- Directed by: Alison Thompson
- Produced by: Oscar Gubernati
- Starring: A.P. Darmedesa Bruce French Oscar Gubernati Donny Paterson Alison Thompson
- Cinematography: Sunil Elvitigala Marco Franzoni
- Edited by: Cedar Daniels Peter Demas
- Music by: Mario Grigorov Jaron Lanier
- Distributed by: Arts Alliance America
- Release date: 2007;
- Running time: 94 minutes
- Countries: United States Sri Lanka
- Language: English

= The Third Wave (2007 film) =

The Third Wave was a film shot in Sri Lanka following the 2004 Indian Ocean earthquake. It was directed by Alison Thompson and produced by Oscar Gubernati.

==Plot==
After the 2004 Asian tsunami disaster, four independent volunteers, with little money and no experience, race off to volunteer in tsunami ravaged Sri Lanka. They meet up by fate at the Colombo airport and form a volunteer team. They rent a van, fill it with supplies and start driving down the coast to see where they can help. They stumble into a tribal village called Peraliya, which has been destroyed by a forty-foot wave. During the time the wave hit Peraliya, a train called "The Queen of the Sea" was passing by and was washed away killing over 2,500 passengers and villagers.

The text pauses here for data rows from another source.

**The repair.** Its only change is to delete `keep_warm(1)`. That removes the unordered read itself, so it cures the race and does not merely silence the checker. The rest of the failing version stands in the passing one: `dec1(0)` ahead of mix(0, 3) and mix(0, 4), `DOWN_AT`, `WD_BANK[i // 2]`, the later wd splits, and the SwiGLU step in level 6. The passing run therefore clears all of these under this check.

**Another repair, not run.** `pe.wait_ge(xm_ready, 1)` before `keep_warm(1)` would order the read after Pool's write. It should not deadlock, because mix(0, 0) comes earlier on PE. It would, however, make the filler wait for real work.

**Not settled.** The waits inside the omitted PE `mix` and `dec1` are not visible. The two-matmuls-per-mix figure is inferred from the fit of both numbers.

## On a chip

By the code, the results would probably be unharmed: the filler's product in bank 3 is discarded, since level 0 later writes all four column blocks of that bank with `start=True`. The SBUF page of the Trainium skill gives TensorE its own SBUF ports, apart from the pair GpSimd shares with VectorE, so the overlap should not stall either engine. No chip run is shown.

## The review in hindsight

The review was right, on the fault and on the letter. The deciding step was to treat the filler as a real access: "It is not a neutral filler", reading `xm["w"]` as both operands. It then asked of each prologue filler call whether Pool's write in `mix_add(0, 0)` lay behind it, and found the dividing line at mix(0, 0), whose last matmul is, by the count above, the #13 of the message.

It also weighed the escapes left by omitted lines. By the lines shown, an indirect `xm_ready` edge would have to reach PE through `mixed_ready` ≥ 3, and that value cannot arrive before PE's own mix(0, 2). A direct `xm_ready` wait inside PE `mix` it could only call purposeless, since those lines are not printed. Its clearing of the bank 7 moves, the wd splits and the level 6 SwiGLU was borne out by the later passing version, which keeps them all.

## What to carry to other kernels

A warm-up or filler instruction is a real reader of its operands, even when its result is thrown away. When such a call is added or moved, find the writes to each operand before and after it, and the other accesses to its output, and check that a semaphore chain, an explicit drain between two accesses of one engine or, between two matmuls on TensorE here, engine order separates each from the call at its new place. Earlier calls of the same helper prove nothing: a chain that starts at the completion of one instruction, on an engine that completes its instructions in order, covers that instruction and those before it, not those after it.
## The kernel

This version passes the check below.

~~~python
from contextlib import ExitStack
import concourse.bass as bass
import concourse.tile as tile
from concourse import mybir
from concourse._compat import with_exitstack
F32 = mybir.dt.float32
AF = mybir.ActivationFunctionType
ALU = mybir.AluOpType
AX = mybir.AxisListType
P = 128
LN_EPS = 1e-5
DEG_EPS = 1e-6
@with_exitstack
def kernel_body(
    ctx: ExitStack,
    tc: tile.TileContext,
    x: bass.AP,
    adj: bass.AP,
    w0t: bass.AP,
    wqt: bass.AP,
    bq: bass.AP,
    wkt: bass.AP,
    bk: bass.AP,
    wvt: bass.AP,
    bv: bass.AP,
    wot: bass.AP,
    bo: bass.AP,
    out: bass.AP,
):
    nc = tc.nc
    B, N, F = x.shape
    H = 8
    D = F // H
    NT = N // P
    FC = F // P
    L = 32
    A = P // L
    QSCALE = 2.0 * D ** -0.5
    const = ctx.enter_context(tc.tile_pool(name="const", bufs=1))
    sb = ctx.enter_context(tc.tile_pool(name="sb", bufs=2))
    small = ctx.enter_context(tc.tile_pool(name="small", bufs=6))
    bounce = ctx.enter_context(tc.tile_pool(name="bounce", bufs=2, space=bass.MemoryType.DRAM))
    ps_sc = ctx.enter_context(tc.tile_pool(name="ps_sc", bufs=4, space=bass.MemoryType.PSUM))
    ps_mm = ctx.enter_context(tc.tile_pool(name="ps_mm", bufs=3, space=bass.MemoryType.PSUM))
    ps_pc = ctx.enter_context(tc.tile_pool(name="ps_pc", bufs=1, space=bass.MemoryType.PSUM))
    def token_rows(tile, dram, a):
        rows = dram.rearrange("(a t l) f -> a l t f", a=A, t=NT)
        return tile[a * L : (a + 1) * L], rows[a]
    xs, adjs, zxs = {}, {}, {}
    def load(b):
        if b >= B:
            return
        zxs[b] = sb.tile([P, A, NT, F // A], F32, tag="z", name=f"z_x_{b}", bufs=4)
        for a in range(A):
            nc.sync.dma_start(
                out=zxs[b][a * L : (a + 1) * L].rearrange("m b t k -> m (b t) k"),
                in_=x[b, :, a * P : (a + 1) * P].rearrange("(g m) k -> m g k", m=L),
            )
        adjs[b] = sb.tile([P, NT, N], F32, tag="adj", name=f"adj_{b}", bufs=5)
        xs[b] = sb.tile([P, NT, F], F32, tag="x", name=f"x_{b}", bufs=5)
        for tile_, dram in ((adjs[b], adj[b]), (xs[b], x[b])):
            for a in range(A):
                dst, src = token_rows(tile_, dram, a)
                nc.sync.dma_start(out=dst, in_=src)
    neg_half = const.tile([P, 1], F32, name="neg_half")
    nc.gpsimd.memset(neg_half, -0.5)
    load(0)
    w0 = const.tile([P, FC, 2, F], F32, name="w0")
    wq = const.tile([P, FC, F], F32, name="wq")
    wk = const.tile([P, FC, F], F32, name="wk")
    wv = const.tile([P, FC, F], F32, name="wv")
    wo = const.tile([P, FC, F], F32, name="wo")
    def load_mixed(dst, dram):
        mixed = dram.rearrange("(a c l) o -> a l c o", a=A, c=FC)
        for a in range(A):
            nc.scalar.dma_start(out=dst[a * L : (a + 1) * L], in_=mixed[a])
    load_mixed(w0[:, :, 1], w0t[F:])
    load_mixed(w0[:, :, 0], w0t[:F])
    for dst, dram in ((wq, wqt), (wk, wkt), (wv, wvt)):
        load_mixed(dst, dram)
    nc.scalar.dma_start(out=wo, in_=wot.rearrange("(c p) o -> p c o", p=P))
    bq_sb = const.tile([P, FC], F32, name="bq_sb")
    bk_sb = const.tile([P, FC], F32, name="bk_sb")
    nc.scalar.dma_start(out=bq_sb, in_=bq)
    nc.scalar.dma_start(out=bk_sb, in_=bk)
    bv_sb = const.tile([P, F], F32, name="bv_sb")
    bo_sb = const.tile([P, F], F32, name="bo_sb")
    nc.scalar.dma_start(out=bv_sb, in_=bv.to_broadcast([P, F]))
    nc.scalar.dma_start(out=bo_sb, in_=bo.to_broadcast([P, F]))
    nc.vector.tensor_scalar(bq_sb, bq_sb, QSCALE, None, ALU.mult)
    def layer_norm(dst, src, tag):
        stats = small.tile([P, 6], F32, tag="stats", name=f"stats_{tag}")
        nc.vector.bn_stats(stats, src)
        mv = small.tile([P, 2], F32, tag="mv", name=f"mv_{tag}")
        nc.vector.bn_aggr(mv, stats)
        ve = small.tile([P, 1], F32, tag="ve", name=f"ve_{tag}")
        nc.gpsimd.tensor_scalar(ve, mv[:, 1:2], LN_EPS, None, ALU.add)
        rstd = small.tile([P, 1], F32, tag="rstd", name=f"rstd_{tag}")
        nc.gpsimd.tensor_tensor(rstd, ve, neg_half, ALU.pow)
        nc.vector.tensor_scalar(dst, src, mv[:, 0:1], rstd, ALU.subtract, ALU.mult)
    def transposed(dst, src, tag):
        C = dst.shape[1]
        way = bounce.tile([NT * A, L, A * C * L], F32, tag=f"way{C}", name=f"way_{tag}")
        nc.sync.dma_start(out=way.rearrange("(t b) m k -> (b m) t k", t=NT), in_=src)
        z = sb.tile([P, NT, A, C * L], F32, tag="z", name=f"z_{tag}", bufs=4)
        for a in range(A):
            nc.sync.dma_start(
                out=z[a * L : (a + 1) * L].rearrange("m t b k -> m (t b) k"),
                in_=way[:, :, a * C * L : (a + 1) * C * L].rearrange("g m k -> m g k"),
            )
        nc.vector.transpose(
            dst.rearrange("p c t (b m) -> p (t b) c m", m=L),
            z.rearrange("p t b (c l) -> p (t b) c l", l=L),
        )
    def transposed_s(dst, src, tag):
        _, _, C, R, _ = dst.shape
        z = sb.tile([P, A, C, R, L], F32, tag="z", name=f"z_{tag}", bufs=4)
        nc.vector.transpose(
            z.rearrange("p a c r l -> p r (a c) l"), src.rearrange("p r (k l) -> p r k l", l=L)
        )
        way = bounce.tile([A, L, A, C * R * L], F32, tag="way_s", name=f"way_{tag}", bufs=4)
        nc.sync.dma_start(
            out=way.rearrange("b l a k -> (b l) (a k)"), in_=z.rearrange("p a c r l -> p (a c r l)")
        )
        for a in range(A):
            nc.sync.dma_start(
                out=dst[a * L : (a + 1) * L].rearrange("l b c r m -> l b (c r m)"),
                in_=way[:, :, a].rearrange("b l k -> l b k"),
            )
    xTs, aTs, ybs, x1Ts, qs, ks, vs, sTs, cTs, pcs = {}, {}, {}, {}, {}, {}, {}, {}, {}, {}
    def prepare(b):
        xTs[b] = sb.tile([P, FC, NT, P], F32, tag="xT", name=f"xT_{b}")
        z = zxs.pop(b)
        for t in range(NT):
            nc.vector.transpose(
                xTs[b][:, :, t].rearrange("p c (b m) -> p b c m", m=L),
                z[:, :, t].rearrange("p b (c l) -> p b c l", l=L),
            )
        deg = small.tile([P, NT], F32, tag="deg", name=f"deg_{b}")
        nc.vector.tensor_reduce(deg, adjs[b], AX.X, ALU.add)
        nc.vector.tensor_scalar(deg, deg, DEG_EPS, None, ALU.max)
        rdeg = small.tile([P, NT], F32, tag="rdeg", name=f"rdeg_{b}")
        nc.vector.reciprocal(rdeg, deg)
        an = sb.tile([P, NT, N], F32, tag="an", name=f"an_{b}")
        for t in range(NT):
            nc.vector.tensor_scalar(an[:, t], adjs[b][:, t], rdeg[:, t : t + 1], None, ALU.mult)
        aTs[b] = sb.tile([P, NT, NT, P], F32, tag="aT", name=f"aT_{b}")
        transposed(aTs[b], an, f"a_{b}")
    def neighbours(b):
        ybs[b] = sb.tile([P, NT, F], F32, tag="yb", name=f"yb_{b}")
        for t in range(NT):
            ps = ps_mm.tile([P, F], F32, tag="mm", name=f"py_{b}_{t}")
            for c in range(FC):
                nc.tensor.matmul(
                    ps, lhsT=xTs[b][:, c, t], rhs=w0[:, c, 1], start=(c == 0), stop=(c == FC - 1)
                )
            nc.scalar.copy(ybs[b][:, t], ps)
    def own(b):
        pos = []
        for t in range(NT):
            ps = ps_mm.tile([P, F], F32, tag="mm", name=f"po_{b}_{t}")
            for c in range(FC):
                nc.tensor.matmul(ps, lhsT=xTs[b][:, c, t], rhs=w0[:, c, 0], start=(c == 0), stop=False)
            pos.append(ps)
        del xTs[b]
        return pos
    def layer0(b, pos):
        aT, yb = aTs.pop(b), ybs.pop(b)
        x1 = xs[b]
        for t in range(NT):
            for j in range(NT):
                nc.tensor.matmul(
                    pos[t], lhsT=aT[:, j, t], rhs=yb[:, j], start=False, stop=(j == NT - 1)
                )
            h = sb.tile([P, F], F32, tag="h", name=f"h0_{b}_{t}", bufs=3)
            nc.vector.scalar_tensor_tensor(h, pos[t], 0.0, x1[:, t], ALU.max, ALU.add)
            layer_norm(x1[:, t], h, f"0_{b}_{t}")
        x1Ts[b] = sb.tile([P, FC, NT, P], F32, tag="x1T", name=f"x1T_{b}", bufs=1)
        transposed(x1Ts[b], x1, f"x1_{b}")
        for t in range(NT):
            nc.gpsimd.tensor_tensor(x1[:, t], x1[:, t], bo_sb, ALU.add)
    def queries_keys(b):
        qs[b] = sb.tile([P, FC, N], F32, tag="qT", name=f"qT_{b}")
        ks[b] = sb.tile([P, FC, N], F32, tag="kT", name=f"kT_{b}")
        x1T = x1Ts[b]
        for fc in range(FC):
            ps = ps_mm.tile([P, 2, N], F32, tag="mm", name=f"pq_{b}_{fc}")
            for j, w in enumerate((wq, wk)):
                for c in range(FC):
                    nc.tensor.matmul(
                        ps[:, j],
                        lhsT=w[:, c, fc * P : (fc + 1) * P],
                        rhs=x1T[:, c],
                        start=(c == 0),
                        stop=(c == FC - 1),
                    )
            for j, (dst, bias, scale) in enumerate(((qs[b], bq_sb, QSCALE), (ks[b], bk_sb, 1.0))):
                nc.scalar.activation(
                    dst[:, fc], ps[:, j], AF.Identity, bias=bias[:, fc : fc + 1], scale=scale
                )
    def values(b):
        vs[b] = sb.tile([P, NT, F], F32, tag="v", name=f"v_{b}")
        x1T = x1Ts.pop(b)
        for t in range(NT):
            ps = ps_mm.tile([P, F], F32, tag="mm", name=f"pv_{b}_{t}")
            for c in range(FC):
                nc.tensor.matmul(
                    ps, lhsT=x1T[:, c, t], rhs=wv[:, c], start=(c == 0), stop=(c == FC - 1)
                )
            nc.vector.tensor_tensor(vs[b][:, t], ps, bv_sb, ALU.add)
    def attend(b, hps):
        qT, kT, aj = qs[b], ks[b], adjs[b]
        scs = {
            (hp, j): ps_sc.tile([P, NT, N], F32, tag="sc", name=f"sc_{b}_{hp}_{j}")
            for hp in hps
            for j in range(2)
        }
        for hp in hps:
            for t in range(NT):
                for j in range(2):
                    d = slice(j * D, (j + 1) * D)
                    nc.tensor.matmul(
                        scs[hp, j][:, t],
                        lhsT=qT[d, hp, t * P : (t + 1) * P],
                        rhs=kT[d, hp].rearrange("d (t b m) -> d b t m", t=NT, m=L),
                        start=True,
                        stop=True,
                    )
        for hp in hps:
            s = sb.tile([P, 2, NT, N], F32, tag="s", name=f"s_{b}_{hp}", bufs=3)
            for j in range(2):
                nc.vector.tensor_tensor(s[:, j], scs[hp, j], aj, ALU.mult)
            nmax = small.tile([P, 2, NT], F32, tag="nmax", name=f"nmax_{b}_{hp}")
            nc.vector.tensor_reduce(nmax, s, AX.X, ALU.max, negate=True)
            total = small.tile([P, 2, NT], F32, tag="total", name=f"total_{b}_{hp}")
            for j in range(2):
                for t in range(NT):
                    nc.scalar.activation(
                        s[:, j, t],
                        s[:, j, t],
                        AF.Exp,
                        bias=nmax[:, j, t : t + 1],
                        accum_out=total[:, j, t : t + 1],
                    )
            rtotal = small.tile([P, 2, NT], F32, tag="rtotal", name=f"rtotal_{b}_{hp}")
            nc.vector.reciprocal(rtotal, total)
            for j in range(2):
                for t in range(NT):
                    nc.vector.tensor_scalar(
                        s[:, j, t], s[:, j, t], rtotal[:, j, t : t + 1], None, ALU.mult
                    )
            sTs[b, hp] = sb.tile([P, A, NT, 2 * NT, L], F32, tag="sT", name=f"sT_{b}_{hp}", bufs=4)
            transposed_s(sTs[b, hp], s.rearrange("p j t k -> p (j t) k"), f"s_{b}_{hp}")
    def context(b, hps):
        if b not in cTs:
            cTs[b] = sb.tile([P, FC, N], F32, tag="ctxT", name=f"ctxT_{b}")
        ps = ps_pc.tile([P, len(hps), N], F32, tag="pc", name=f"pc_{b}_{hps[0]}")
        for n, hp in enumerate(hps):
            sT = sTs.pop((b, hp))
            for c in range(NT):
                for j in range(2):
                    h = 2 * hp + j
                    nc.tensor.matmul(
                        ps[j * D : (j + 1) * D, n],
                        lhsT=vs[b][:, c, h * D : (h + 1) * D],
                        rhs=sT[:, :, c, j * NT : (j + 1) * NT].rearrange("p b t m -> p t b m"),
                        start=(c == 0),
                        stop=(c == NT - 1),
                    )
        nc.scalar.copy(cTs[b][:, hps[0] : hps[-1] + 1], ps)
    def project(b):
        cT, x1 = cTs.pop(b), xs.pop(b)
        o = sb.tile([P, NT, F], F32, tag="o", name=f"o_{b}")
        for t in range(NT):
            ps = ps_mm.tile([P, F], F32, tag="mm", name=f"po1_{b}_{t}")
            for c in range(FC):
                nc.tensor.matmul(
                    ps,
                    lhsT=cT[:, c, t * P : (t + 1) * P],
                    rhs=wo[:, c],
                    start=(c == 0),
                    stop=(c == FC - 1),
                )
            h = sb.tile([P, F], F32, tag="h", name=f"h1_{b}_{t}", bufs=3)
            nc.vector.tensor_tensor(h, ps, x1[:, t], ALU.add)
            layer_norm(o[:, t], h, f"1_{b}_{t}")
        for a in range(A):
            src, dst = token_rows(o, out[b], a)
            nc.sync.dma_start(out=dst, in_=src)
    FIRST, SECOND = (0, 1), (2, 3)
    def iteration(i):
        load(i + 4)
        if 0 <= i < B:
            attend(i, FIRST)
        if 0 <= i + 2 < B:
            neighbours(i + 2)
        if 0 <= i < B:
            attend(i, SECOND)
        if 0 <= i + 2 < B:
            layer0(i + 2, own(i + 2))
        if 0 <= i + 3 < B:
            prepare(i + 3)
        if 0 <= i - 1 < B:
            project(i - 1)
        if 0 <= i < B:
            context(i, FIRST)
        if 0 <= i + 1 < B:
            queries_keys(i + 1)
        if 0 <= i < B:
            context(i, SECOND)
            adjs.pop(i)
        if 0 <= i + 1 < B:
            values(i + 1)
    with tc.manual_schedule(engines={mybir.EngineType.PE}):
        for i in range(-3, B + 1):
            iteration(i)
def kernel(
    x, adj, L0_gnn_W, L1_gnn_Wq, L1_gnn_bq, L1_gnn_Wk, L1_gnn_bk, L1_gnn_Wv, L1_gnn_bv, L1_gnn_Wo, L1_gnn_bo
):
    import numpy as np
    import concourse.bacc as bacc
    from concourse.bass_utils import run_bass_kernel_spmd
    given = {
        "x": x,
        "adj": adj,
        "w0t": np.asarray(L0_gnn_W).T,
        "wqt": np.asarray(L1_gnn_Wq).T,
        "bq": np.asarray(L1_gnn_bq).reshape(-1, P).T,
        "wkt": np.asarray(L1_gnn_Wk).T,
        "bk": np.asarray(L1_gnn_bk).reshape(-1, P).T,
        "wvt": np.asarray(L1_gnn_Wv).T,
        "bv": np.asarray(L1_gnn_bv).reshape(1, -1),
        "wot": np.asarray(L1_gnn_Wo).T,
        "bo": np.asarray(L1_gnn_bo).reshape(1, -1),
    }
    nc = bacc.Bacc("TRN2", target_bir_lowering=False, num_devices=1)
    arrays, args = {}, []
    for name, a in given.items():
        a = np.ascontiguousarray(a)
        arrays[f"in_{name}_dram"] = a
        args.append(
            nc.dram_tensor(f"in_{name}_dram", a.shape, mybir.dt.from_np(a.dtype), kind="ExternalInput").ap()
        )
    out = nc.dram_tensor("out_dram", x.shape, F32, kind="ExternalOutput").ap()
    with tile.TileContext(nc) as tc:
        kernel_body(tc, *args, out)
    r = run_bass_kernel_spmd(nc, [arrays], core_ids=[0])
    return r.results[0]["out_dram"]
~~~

The four volunteers set up a first aid station and found themselves in charge of running a refugee camp with over 3,000 people. Their initial two week journey turns into a year long odyssey of heartbreak and hope as the villagers turn against them when donated tsunami relief money does not materialize. The volunteers concentrate on the bigger picture and break every rule in the 'Disaster Aid Books'.

==Release==
The Third Wave first premiered at the 2007 Tribeca Film Festival in New York. In 2008 Sean Penn came aboard as Executive Producer and it screened in the first ever Presidential jury screening at the 2008 Cannes Film Festival. The Third Wave has been an official selection of the Tokyo International Film Festival, Sydney International Film Festival, Denver Film Festival, Monaco Charity Film Festival, South Asian International Film Festival and City of Angels Film Festival in Los Angeles.